Вскоре, Давид продемонстрировал, что такое осторожность, в его понимании. Пока Иосиф что-то бубнил на заднем плане, Давид осмотрел тщательно начищенные клинки и поразился их красотой. Он прикоснулся к оружию всего дважды, и оба раза удивил Иосифа. Во-первых, Давид расхаживал в шелковых перчатках, и лишь дважды кожа его ладоней напрямую соприкоснулась с экспонатами: когда он взял в руки кинжал, приглядевшийся в метро, а еще его заинтересовал огромный двуручный меч. Давид и не подозревал, что обратил внимание на любимейшие игрушки собирателя холодного оружия. Иосиф поразился, с какой нежностью и трепетом Давид прикасается к лезвию кинжала, как проводит пальцем по наточенной кромке, как белейшие кисти щупают рукоять, а пальцы с ровными, слегка длинноватыми кутикулами, дотрагиваются до нее лишь чуть-чуть. Казалось, Давид трогает не сам кинжал, а воздух его окружающий. Иосиф удивился бы еще больше, если бы узнал — это действительно так.

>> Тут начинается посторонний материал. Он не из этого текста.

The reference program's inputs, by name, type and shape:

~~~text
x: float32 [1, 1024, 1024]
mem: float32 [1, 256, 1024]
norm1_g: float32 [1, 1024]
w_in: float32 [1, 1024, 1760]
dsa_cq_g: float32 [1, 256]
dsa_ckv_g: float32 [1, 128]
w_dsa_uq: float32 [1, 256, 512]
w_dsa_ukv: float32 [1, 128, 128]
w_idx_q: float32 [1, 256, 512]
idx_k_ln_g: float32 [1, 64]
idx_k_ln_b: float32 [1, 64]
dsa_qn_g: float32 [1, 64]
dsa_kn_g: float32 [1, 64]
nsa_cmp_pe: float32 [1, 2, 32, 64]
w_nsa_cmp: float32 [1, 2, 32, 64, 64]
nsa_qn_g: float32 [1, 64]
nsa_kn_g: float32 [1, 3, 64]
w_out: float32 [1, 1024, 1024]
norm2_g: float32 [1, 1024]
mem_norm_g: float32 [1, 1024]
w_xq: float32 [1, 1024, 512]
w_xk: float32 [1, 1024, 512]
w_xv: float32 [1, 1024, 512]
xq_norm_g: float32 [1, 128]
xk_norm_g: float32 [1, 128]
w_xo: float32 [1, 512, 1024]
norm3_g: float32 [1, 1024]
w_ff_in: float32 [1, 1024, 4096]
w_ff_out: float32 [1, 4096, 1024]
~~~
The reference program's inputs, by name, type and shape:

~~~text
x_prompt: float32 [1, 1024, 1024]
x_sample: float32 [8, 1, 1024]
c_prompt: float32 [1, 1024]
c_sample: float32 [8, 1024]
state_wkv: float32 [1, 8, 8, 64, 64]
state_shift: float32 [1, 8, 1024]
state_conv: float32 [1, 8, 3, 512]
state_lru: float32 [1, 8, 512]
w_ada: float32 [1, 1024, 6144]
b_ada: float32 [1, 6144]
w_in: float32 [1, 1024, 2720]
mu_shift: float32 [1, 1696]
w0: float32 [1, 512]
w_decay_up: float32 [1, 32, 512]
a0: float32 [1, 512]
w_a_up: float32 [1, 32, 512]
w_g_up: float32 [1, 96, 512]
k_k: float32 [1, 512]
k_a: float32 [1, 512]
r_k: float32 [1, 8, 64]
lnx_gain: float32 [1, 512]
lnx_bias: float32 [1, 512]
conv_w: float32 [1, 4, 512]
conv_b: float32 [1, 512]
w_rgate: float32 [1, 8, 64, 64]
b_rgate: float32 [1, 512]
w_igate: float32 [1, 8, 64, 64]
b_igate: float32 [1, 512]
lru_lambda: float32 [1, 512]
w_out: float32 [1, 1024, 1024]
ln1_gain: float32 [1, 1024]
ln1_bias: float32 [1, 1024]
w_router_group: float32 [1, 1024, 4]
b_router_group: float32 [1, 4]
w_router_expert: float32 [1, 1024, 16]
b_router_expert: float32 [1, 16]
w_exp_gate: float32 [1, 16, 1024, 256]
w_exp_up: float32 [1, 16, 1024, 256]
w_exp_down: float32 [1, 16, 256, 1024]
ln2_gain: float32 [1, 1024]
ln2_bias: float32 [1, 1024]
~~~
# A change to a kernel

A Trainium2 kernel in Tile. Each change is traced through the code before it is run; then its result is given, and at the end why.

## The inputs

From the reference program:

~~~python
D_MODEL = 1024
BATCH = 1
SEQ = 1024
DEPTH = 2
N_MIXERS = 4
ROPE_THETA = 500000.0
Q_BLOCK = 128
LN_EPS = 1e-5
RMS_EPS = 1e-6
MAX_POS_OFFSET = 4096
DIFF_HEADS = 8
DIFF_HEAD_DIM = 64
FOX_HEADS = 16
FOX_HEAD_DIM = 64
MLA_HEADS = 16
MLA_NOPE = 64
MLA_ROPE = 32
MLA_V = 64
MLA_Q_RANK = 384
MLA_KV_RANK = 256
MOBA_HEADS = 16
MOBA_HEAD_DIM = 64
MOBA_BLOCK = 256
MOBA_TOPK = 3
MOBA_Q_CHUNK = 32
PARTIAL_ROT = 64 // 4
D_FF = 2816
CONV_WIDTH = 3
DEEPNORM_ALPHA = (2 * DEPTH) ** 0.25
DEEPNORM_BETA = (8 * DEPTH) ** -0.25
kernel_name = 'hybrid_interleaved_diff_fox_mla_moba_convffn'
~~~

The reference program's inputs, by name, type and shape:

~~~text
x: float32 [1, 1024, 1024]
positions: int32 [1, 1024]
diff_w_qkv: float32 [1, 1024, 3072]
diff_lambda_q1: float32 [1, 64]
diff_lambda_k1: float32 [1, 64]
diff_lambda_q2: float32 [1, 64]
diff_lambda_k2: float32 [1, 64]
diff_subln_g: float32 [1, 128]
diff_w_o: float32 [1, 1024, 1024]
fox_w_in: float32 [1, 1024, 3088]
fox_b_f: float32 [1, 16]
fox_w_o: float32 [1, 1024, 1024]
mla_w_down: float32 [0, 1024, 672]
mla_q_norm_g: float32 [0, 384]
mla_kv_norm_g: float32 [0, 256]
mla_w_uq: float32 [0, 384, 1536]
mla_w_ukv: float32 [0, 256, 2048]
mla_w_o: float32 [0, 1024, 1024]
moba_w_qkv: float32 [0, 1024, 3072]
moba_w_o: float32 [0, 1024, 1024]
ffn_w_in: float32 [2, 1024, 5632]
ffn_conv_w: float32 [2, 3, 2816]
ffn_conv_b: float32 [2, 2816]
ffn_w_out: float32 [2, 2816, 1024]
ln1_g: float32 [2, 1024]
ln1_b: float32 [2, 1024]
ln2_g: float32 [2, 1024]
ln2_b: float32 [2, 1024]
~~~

Первым Давид осмотрел кинжал. Колдун представил кузнеца, ковавшего его, представил первого хозяина смертоносной полоски стали. По мнению Давида, тот должен был предпочитать красный цвет. Вскоре его предположение подтвердилось.
— Это кинжал принадлежал кардиналу Ришелье, — сказал Иосиф, глядя, как кисти Давида гладят блестящий металл.
— Да, я так и подумал, — отозвался Давид. Иосиф решил, что посетитель выпендривается. Давид не мог знать, что это за кинжал и кому он принадлежал. Об этом могли догадаться пара человек на планете, ну, максимум — трое; но Давид в их число не входил.